Plan to Test Induced Hibernation on Animals on the Space Station

A trope in science fiction is for advanced space missions to use suspended animation for long space missions. In fiction, they usually assume that suspended animation stops aging. This will be full on cryonics. In reality, we can safely induce a hibernation like state where metabolic processes are slowed. Minimal nutrients and water would be needed. People would still have feeding tubes and other life support. However, the supplies needed for long missions would be greatly reduced. This could also be a pathway to deeper hibernation on space missions and heading towards cryonics for space.

A NASA NIAC study will examine using induced hibernation (aka topor) in hibernating and non-hibernating animals in a module on the International Space Station.

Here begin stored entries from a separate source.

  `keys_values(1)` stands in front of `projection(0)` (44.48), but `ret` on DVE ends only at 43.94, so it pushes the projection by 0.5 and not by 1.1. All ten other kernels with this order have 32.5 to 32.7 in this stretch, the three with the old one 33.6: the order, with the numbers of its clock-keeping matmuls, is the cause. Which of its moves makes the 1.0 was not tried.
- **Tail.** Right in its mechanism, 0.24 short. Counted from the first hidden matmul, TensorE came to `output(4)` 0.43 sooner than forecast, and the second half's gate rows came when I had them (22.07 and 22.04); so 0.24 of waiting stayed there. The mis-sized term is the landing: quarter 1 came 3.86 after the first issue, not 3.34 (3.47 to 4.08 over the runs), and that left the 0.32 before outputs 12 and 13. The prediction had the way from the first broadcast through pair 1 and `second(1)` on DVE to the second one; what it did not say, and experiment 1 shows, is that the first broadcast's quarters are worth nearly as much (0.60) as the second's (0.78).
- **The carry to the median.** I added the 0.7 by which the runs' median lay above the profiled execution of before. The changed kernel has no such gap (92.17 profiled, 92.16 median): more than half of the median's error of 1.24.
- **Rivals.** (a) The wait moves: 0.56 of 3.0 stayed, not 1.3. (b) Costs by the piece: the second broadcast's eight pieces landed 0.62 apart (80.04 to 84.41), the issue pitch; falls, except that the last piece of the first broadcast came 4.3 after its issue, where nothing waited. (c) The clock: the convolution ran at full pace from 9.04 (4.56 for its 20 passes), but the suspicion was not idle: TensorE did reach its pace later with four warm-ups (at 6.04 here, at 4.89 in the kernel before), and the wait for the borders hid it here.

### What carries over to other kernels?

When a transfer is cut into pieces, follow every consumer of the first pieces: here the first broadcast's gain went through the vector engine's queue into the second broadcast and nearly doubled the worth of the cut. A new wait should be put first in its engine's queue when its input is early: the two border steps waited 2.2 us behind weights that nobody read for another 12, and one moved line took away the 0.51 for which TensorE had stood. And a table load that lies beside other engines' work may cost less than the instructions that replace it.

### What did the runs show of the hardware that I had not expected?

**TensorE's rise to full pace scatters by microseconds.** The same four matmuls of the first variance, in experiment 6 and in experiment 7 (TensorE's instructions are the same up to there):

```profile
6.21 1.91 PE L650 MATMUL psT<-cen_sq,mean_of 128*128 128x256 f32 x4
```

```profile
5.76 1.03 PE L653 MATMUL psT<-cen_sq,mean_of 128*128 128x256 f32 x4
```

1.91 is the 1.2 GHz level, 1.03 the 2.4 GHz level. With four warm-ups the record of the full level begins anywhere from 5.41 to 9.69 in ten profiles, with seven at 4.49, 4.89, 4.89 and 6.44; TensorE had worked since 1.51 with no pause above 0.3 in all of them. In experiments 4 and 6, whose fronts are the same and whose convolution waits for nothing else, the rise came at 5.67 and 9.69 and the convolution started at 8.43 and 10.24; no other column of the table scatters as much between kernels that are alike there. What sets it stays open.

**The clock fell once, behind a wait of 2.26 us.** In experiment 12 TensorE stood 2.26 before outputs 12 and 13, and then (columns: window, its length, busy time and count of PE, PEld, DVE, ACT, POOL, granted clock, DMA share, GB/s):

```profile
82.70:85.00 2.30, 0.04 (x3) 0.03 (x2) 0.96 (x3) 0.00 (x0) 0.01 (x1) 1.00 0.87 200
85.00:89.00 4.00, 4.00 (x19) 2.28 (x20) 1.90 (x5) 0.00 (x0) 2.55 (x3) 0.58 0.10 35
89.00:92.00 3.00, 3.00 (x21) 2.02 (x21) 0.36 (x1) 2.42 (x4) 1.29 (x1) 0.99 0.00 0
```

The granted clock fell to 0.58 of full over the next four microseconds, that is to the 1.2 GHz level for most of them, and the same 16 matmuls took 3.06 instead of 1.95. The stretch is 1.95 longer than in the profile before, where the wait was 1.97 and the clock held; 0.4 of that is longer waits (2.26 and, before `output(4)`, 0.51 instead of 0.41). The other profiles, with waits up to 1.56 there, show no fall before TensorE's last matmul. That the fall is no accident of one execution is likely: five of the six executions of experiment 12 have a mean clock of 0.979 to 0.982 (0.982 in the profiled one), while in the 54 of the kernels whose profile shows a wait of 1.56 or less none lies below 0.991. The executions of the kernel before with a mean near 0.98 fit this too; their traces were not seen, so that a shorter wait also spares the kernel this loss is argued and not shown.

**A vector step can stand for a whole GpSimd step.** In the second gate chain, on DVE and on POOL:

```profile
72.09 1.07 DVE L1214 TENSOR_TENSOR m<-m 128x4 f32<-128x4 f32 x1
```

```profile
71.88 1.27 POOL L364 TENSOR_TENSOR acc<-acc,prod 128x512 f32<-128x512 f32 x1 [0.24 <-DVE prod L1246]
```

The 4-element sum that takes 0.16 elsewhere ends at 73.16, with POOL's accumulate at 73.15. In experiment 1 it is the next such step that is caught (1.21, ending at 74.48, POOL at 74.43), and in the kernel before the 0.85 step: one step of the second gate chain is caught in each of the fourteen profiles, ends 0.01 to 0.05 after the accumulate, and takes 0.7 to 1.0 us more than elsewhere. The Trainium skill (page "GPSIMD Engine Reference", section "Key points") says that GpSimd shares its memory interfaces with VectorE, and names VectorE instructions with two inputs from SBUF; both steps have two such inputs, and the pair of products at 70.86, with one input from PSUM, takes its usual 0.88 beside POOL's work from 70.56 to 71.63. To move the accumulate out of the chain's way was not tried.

Previous NASA funded studies have determined that if induced hibernation could be used for most of the duration of a human trip to Mars then the mass of the mission could be 15 tons instead of 40 tons less and/or the crew size could be doubled. Human medical patients have already been kept cooled in topor-like state for 14 days at time. However, NASA needs to operationalize this medical capability by testing it on animals and then on humans in space.

There are also supposed to be expanded Sleepworks human topor trials on Earth in 2024.

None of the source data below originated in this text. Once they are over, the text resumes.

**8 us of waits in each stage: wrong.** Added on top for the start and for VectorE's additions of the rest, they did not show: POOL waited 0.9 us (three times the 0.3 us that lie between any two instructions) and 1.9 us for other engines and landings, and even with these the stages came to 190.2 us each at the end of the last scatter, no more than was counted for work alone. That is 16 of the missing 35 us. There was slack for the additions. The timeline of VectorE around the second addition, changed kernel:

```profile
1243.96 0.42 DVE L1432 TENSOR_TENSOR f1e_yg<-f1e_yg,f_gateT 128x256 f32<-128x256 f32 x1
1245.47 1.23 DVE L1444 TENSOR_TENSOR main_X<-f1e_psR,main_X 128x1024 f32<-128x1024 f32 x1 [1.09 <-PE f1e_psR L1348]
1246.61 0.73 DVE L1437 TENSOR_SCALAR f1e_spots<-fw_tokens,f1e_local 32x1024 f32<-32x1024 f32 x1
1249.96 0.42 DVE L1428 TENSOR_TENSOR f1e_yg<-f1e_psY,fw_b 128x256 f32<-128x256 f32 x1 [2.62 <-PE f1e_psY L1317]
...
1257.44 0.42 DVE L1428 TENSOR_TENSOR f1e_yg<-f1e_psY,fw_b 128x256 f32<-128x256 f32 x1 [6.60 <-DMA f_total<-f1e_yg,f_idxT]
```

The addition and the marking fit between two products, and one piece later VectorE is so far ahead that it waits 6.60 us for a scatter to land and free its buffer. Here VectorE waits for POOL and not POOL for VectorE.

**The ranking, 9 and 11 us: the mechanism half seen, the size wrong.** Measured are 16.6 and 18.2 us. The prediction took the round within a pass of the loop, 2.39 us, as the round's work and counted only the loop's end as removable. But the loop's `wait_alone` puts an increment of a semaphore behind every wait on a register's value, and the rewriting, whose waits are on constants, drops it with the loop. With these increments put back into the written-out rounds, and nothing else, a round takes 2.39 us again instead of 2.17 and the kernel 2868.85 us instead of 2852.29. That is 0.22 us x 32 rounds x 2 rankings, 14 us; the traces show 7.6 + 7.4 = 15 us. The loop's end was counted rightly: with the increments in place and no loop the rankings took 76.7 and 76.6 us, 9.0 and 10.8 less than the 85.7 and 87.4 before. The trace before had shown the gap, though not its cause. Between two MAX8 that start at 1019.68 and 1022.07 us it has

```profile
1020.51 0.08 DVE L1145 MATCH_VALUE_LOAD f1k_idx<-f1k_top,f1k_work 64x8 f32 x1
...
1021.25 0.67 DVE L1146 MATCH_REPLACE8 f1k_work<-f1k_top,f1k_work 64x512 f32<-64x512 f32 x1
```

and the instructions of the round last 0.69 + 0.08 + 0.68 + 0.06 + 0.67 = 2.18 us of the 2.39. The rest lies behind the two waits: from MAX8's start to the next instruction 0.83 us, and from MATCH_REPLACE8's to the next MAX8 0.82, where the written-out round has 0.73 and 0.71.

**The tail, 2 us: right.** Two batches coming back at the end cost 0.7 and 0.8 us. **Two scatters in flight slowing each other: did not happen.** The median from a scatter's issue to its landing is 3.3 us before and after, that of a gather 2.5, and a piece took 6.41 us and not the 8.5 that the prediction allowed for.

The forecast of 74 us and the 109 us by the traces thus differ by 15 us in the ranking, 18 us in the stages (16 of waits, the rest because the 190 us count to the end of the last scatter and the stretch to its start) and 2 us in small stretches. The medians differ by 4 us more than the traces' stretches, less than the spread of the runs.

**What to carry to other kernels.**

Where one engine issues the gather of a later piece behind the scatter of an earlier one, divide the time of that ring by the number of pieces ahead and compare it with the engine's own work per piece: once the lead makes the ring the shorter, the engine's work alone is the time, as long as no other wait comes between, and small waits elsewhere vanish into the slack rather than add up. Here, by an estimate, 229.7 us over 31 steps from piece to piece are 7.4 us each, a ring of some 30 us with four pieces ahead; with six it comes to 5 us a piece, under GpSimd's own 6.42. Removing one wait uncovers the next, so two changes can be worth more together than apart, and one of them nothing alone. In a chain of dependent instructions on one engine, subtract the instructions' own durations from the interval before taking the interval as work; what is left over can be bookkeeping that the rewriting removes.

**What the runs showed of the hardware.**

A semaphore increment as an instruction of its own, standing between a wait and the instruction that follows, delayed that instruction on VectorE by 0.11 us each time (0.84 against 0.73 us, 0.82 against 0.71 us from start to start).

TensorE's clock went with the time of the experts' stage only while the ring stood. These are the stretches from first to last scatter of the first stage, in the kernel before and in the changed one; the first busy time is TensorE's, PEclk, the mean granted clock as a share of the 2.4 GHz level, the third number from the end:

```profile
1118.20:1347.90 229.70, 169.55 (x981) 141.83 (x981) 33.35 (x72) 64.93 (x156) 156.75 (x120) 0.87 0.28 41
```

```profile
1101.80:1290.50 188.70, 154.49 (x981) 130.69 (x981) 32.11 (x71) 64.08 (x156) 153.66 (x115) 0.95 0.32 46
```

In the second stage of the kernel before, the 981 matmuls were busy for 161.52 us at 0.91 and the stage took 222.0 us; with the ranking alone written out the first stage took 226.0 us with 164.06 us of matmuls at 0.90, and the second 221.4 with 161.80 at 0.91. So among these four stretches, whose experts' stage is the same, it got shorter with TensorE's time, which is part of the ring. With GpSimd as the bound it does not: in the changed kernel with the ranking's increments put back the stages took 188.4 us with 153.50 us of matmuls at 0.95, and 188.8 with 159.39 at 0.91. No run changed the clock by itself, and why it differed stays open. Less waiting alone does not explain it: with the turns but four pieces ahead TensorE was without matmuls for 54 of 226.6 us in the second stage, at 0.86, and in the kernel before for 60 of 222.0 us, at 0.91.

Sleepworks will test out the systems on animals that they will want to use on humans. They will want to provide food, water and recover waste. The future plan would be be to have half of the crew in 14 day hibernation the other half doing work and then switching the crews.

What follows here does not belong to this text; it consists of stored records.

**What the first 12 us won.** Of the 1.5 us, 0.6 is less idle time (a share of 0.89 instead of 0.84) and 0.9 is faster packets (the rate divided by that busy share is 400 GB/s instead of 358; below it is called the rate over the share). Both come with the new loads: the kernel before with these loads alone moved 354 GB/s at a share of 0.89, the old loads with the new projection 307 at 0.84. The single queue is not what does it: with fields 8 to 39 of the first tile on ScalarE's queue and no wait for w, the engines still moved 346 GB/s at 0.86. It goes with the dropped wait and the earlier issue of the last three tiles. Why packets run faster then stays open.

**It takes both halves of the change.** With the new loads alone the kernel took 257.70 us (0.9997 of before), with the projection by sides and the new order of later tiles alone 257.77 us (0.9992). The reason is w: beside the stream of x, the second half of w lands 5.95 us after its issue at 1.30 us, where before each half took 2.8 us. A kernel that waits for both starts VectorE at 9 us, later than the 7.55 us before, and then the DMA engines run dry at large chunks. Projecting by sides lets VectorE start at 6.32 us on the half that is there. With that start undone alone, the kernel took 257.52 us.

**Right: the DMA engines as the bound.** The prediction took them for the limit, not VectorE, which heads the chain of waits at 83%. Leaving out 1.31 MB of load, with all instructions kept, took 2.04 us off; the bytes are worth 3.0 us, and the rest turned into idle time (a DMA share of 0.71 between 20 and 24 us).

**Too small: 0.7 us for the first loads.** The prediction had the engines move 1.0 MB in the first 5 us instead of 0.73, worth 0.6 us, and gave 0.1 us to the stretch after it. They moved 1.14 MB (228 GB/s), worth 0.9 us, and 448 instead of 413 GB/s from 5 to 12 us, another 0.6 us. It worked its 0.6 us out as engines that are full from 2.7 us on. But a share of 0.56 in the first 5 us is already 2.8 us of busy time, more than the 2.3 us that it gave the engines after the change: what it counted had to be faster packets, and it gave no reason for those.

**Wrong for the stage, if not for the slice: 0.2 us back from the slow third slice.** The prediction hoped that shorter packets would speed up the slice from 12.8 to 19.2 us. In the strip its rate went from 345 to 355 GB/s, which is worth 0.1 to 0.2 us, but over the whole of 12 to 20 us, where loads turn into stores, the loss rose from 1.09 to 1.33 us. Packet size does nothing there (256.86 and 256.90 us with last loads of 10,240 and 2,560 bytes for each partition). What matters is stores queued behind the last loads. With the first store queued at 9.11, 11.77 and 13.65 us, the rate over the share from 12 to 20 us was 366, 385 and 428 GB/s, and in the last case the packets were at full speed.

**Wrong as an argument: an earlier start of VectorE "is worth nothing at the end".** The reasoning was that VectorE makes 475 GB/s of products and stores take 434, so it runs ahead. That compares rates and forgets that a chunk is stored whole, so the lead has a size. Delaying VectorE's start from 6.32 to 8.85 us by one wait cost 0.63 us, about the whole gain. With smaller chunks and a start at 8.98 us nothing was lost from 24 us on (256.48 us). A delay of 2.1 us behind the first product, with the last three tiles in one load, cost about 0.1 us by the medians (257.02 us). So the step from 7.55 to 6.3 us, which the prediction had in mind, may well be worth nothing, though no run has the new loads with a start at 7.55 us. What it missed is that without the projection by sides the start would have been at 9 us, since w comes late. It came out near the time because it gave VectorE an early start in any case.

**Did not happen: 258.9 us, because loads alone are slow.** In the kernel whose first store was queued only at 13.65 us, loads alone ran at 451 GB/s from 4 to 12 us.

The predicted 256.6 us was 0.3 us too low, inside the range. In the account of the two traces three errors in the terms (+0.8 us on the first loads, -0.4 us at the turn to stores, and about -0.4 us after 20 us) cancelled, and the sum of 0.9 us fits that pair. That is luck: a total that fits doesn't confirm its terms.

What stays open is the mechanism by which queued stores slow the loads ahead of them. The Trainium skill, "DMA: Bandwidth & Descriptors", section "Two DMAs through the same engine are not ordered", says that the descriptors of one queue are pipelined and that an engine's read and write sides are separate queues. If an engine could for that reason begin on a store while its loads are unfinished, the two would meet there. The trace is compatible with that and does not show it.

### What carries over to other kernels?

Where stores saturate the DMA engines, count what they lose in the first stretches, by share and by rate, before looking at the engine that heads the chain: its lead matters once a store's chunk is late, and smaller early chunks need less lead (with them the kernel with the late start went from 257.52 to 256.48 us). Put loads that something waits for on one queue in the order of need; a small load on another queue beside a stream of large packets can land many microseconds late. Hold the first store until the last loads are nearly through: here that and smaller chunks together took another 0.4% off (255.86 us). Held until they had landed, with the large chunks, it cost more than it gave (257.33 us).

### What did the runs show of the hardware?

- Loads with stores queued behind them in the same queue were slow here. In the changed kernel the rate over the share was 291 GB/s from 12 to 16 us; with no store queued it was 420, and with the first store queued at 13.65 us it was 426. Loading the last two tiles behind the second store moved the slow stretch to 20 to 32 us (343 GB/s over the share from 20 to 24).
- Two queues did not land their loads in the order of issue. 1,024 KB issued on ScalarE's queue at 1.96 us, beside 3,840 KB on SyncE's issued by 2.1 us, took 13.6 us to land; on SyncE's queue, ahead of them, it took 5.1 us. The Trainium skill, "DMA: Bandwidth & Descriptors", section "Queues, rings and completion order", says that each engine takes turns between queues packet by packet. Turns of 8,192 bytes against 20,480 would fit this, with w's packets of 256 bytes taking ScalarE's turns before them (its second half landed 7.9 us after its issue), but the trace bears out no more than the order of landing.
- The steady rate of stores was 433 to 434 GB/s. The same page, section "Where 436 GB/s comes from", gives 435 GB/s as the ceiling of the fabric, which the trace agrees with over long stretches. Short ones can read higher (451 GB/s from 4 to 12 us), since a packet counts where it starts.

Sleepworks also would have astronauts in the topor sleep chambers spun around to simulate gravity. This would normally be very uncomfortable but in a deep-sleeping like state the astronauts will be able to maintain physical conditioning in low gravity.

The European Space Agency has also been studying inducing topor into animals on Earth. Scientists have used chemicals to induce topor on non-hibernating animals like rats since about 2000. The topor state has been found to protect mammals from radiation.

The use of non-model organisms in medical research is an expanding field that has already made a significant impact on human health. Insights gleaned from the study of unique mammalian traits are being used to develop novel therapeutic agents. The remarkable phenotype of mammalian hibernation confers unique physiologic and metabolic benefits that are being actively investigated for potential human health applications on Earth. These benefits also hold promise for mitigating many of the physical and mental health risks of space travel. The essential feature of hibernation is an energy-conserving state called torpor, which involves an active and often deep reduction in metabolic rate from baseline homeostasis.

Additional potential benefits include the preservation of muscle and bone despite prolonged immobilization and protection against radiation injury. Despite this remarkable potential, the space-based infrastructure needed to study torpor in laboratory rodents does not currently exist, and hibernation in microgravity has never been studied. There is a critical gap in our understanding of hibernation and its potential applications for human spaceflight. Researchers propose to remedy this situation through the design and implementation of STASH, a novel microgravity hibernation laboratory for use aboard the ISS. Some unique and necessary design features include the ability to maintain STASH at temperatures as low as 4°C, adjustable recirculation of animal chamber air enabling the measurement of metabolism via oxygen consumption, and measurement of real-time total ventilation, body temperature, and heart rate.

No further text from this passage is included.